Exercise instructions:
The required output is every entry below, copied exactly.
[Available records — start]
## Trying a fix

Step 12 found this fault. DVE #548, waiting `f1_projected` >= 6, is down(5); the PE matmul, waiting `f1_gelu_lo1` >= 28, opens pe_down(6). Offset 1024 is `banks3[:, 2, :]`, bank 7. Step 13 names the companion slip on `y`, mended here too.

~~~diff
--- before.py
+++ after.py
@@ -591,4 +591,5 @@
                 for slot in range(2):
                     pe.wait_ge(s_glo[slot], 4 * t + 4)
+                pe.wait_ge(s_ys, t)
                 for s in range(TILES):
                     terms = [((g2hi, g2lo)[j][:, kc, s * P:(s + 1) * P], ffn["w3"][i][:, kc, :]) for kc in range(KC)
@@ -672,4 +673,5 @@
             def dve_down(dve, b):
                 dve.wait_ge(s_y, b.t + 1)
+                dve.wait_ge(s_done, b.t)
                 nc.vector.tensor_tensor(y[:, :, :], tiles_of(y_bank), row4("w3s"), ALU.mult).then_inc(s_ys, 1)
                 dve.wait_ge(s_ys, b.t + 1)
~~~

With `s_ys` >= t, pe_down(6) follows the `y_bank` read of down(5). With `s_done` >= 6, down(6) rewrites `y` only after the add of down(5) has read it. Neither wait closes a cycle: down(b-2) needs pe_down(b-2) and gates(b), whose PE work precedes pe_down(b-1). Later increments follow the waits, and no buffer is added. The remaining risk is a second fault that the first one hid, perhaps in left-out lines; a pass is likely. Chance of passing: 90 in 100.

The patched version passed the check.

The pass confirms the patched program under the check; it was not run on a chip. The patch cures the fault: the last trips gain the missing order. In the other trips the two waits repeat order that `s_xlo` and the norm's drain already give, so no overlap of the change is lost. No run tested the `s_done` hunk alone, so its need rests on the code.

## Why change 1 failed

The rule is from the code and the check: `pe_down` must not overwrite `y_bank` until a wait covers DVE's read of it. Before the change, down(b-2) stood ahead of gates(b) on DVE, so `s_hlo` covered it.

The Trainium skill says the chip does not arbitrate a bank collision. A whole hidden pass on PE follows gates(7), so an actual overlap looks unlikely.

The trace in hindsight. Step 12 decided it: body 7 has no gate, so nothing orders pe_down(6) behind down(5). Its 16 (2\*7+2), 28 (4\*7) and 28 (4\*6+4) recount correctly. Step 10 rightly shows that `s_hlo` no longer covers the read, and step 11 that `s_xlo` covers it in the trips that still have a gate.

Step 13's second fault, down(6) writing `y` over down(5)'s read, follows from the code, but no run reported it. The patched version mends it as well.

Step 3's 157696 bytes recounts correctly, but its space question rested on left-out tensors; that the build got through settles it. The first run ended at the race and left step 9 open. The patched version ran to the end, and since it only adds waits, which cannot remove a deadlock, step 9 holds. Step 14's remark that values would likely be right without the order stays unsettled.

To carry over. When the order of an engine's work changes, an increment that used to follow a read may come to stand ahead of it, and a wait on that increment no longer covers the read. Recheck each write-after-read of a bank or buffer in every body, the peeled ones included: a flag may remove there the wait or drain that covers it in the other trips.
[Available records — finish]
Problem solution:
## Trying a fix

Step 12 found this fault. DVE #548, waiting `f1_projected` >= 6, is down(5); the PE matmul, waiting `f1_gelu_lo1` >= 28, opens pe_down(6). Offset 1024 is `banks3[:, 2, :]`, bank 7. Step 13 names the companion slip on `y`, mended here too.

~~~diff
--- before.py
+++ after.py
@@ -591,4 +591,5 @@
                 for slot in range(2):
                     pe.wait_ge(s_glo[slot], 4 * t + 4)
+                pe.wait_ge(s_ys, t)
                 for s in range(TILES):
                     terms = [((g2hi, g2lo)[j][:, kc, s * P:(s + 1) * P], ffn["w3"][i][:, kc, :]) for kc in range(KC)
@@ -672,4 +673,5 @@
             def dve_down(dve, b):
                 dve.wait_ge(s_y, b.t + 1)
+                dve.wait_ge(s_done, b.t)
                 nc.vector.tensor_tensor(y[:, :, :], tiles_of(y_bank), row4("w3s"), ALU.mult).then_inc(s_ys, 1)
                 dve.wait_ge(s_ys, b.t + 1)
~~~

With `s_ys` >= t, pe_down(6) follows the `y_bank` read of down(5). With `s_done` >= 6, down(6) rewrites `y` only after the add of down(5) has read it. Neither wait closes a cycle: down(b-2) needs pe_down(b-2) and gates(b), whose PE work precedes pe_down(b-1). Later increments follow the waits, and no buffer is added. The remaining risk is a second fault that the first one hid, perhaps in left-out lines; a pass is likely. Chance of passing: 90 in 100.

The patched version passed the check.

The pass confirms the patched program under the check; it was not run on a chip. The patch cures the fault: the last trips gain the missing order. In the other trips the two waits repeat order that `s_xlo` and the norm's drain already give, so no overlap of the change is lost. No run tested the `s_done` hunk alone, so its need rests on the code.

## Why change 1 failed

The rule is from the code and the check: `pe_down` must not overwrite `y_bank` until a wait covers DVE's read of it. Before the change, down(b-2) stood ahead of gates(b) on DVE, so `s_hlo` covered it.

The Trainium skill says the chip does not arbitrate a bank collision. A whole hidden pass on PE follows gates(7), so an actual overlap looks unlikely.

The trace in hindsight. Step 12 decided it: body 7 has no gate, so nothing orders pe_down(6) behind down(5). Its 16 (2\*7+2), 28 (4\*7) and 28 (4\*6+4) recount correctly. Step 10 rightly shows that `s_hlo` no longer covers the read, and step 11 that `s_xlo` covers it in the trips that still have a gate.

Step 13's second fault, down(6) writing `y` over down(5)'s read, follows from the code, but no run reported it. The patched version mends it as well.

Step 3's 157696 bytes recounts correctly, but its space question rested on left-out tensors; that the build got through settles it. The first run ended at the race and left step 9 open. The patched version ran to the end, and since it only adds waits, which cannot remove a deadlock, step 9 holds. Step 14's remark that values would likely be right without the order stays unsettled.

To carry over. When the order of an engine's work changes, an increment that used to follow a read may come to stand ahead of it, and a wait on that increment no longer covers the read. Recheck each write-after-read of a bank or buffer in every body, the peeled ones included: a flag may remove there the wait or drain that covers it in the other trips.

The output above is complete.